- **Assignment**
Set down the listing below verbatim, but only from its first line through the line containing "## The edit".

- **Excerpted data**

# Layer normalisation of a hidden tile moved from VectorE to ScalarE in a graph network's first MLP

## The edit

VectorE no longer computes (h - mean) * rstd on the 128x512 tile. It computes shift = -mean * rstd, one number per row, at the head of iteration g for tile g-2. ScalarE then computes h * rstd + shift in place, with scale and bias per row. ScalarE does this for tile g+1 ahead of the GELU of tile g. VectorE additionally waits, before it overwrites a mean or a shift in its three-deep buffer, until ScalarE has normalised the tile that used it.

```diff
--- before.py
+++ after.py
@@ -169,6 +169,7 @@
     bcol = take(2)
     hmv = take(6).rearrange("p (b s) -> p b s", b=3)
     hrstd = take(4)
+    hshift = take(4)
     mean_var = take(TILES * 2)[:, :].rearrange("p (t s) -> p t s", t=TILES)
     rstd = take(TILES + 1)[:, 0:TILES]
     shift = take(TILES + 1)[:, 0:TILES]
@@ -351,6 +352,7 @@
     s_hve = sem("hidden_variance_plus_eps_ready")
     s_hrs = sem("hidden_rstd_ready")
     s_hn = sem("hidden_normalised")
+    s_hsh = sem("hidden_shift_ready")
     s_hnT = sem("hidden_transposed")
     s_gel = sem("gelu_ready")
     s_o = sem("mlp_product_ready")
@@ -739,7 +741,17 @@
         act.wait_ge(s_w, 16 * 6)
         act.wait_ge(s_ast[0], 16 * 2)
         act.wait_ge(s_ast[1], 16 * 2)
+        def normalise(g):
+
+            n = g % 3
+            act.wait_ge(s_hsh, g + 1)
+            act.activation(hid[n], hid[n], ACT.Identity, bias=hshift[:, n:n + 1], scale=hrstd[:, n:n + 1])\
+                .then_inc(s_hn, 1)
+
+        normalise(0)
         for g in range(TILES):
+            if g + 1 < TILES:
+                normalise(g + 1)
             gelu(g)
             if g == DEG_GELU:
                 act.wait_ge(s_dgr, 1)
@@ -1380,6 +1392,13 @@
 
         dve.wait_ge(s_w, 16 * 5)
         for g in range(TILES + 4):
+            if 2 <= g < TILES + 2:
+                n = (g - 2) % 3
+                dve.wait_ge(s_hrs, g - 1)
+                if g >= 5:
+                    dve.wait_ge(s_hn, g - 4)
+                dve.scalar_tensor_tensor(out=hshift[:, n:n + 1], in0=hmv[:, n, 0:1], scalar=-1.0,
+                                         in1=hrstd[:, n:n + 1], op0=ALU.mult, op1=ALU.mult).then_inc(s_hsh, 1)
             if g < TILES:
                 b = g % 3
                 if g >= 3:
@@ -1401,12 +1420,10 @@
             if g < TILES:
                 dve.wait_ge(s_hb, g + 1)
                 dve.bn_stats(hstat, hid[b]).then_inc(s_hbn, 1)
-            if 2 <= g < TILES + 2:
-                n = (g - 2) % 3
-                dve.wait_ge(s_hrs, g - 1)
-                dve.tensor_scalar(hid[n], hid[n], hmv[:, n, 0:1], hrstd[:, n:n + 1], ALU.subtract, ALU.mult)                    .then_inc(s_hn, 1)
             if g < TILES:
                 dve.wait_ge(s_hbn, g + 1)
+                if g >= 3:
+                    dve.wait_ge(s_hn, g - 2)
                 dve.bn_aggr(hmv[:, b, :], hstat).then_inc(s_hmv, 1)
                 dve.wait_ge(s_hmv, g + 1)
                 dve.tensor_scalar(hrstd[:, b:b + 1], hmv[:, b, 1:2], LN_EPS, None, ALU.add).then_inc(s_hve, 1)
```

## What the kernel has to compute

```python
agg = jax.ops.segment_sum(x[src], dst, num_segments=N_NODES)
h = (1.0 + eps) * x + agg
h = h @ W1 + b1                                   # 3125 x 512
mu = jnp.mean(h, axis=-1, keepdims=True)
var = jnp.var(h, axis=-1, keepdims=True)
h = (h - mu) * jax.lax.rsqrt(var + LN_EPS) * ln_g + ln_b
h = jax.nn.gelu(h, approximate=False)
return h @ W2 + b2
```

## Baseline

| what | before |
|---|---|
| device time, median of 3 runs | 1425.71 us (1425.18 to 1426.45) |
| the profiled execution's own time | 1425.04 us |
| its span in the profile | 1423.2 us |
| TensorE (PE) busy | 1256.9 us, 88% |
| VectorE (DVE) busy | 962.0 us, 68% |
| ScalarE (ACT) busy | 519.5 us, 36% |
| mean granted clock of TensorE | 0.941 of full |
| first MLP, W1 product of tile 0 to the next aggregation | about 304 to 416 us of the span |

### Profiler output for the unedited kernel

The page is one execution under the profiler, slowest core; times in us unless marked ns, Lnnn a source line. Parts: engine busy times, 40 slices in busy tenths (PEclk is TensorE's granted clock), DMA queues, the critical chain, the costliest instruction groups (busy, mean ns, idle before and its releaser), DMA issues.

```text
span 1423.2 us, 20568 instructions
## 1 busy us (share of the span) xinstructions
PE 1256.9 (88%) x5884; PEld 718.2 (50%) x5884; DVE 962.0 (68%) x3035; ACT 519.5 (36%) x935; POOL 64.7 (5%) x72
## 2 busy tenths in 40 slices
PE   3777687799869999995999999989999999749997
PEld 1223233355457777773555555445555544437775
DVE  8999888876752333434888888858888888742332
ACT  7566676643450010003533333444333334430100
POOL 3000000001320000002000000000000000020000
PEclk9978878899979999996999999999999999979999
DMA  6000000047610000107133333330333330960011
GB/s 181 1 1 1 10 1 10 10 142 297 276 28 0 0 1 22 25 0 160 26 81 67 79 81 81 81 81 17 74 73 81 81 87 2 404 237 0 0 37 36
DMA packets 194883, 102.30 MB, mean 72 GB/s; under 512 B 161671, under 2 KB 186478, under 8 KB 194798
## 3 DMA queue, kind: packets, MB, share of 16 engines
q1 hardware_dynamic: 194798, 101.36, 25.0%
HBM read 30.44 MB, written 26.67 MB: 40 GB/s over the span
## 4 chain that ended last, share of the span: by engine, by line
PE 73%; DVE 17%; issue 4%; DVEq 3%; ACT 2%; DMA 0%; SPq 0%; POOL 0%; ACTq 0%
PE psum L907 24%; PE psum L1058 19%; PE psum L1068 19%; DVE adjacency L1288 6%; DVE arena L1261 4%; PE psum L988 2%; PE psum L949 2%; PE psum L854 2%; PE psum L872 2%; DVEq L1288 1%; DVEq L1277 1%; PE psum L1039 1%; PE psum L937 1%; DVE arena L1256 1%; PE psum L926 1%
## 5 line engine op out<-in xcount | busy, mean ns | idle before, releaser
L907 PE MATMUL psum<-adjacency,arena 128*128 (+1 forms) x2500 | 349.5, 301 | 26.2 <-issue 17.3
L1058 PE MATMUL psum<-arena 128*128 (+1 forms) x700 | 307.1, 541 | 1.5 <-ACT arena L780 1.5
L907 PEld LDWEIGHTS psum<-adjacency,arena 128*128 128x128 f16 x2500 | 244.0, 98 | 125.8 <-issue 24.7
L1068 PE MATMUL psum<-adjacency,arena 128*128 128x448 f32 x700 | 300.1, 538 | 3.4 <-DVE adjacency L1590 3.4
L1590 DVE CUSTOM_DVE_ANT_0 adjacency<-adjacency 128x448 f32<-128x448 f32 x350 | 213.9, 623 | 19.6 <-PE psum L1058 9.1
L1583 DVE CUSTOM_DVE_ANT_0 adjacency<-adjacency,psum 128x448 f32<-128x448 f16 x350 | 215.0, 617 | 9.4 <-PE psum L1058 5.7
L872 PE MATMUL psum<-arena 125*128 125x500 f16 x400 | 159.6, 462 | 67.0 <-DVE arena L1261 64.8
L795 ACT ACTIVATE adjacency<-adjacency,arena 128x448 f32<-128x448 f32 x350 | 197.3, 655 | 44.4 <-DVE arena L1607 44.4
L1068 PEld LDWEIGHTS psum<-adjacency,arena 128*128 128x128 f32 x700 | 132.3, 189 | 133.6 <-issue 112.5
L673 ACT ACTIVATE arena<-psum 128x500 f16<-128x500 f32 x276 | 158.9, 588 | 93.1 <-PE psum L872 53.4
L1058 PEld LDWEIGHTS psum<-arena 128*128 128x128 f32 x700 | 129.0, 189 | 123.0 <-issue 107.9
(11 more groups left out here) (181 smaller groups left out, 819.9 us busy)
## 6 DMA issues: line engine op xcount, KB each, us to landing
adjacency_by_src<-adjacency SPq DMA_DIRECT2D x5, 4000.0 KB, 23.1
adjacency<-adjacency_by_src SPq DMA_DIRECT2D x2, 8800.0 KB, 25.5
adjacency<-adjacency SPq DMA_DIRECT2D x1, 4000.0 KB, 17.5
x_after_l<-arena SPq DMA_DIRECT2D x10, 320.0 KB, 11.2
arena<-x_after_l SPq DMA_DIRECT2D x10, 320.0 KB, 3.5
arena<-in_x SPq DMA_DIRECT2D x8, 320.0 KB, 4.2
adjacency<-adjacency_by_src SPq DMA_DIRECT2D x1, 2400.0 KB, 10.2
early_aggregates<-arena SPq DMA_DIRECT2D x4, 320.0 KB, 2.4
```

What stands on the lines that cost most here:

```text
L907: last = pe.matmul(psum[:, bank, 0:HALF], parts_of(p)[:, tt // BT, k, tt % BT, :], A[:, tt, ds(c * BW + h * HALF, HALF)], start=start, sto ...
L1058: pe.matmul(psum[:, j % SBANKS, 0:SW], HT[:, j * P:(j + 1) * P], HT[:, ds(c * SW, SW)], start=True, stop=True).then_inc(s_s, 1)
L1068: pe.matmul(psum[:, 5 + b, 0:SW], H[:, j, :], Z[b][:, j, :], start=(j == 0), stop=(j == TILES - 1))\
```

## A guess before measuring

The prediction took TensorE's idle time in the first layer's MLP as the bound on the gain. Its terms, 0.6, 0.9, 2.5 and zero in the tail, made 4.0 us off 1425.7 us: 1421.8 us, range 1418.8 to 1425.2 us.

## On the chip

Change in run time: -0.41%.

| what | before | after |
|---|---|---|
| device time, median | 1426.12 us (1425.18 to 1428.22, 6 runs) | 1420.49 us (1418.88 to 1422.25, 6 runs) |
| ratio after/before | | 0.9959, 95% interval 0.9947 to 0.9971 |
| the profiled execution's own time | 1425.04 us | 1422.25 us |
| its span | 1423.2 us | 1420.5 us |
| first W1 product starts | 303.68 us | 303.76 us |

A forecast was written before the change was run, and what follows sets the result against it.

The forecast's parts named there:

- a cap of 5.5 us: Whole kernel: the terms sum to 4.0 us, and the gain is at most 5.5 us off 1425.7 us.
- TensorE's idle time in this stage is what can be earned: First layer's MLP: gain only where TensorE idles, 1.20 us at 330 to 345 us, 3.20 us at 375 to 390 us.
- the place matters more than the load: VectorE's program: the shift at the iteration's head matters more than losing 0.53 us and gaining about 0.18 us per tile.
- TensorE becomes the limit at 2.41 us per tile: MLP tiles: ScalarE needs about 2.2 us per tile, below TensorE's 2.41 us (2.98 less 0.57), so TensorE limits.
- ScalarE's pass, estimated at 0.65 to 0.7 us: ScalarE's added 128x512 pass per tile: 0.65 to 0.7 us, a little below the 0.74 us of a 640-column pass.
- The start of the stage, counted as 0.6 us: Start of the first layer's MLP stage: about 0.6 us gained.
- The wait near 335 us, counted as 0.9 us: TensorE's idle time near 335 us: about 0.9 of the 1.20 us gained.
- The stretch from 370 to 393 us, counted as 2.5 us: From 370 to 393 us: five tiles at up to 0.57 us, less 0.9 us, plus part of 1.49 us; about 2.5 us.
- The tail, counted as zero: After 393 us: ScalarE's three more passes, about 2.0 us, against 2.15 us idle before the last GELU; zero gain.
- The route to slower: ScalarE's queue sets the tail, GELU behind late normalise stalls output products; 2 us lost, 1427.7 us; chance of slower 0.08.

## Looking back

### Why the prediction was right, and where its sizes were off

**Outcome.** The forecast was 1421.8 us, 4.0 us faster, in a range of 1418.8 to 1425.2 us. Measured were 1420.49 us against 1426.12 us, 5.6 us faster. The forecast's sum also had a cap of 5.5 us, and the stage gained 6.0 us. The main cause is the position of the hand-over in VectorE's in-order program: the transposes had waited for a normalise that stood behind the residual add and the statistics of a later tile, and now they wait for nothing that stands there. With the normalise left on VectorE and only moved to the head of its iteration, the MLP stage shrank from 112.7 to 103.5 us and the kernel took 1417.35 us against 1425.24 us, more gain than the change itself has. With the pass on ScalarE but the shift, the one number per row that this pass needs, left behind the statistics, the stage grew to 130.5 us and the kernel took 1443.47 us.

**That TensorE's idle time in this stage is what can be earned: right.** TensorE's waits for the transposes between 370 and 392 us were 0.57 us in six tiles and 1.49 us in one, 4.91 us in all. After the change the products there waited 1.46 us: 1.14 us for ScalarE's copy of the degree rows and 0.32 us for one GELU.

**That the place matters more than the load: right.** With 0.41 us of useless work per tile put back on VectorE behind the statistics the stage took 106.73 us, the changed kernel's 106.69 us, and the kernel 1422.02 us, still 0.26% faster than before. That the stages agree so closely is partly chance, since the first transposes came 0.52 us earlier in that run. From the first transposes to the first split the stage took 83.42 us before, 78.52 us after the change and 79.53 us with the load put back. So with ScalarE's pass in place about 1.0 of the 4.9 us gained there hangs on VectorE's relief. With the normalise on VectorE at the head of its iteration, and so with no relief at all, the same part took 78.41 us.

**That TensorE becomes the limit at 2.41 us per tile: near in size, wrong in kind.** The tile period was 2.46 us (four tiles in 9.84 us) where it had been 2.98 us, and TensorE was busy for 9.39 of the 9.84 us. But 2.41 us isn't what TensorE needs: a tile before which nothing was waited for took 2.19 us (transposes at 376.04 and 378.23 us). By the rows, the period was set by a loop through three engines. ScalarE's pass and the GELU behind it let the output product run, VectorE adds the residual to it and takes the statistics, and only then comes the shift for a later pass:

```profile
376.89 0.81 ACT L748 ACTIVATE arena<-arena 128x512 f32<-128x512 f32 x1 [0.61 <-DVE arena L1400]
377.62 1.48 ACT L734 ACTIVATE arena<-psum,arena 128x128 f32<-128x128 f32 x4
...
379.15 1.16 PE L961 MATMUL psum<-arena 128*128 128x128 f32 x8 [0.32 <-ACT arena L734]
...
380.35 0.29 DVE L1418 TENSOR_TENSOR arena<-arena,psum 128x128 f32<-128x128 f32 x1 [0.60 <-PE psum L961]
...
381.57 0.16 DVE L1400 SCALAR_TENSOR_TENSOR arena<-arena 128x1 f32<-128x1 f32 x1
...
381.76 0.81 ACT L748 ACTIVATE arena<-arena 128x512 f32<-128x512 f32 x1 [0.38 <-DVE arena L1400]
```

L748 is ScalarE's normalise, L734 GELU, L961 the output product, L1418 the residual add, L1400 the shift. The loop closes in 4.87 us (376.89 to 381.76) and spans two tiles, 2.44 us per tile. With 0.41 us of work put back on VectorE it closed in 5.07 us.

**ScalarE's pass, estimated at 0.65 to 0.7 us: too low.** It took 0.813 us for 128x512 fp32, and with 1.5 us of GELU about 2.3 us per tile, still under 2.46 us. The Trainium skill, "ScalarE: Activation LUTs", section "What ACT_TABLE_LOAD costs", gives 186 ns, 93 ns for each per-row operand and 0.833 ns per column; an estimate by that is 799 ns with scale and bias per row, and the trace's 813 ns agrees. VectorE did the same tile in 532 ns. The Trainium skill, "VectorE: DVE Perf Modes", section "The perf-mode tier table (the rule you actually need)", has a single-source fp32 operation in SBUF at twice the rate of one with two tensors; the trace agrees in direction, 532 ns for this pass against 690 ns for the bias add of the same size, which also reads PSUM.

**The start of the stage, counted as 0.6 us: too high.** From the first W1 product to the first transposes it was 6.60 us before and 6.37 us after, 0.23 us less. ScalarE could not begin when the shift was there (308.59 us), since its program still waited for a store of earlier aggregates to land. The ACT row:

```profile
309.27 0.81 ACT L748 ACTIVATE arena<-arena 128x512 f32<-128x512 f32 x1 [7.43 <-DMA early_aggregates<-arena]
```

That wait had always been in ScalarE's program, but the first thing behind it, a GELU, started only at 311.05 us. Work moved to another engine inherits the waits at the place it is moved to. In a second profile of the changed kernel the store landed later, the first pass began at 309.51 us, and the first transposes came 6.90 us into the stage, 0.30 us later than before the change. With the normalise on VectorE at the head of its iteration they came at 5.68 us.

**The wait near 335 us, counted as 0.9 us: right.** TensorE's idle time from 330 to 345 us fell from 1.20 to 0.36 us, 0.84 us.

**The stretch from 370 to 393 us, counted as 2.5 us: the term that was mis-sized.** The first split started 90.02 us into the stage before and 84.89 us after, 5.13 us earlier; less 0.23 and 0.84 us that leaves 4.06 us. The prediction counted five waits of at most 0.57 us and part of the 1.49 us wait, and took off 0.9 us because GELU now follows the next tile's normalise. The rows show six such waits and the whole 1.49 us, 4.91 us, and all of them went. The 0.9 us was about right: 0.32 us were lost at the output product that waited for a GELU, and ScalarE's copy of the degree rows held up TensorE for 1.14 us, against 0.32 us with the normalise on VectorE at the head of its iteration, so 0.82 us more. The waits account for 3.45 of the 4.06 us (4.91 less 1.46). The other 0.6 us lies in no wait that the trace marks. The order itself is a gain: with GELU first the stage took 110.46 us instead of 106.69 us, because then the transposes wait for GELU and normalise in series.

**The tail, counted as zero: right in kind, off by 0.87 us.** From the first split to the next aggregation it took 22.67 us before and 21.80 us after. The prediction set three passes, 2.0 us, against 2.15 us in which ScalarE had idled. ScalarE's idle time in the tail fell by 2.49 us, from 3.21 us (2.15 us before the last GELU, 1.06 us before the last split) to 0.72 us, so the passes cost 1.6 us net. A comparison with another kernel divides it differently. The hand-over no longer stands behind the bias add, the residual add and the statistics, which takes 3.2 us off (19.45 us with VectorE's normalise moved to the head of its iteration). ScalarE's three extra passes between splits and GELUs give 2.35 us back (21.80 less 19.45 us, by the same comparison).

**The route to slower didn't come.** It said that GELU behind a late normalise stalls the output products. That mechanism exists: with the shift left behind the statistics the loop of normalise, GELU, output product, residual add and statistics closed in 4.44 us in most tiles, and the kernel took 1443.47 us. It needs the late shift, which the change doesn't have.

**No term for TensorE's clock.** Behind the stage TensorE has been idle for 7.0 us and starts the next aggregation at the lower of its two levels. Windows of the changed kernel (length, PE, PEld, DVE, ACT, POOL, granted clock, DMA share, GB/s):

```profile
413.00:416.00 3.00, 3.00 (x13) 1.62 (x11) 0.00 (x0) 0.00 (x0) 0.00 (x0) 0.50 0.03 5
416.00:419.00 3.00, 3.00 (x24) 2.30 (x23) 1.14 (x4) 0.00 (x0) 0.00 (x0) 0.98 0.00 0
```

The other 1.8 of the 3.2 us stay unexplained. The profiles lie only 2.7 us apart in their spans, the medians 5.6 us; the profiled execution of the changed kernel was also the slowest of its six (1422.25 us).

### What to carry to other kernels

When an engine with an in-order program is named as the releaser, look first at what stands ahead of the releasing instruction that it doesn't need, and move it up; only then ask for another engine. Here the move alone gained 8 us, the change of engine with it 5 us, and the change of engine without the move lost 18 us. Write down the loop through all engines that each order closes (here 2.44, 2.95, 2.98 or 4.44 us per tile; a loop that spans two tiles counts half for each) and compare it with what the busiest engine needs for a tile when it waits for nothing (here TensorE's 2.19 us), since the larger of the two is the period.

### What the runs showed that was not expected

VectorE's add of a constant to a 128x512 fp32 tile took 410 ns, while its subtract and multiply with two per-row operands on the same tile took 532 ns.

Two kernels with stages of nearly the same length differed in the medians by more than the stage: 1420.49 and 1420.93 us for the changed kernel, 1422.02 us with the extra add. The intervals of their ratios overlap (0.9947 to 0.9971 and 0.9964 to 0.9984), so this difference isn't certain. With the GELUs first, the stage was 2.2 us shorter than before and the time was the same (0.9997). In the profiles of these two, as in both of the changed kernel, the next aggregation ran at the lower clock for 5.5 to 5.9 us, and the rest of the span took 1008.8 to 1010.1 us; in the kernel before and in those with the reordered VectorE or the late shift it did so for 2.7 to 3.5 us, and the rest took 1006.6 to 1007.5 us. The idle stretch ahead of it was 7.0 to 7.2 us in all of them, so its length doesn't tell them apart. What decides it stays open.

- **Task result**
# Layer normalisation of a hidden tile moved from VectorE to ScalarE in a graph network's first MLP

## The edit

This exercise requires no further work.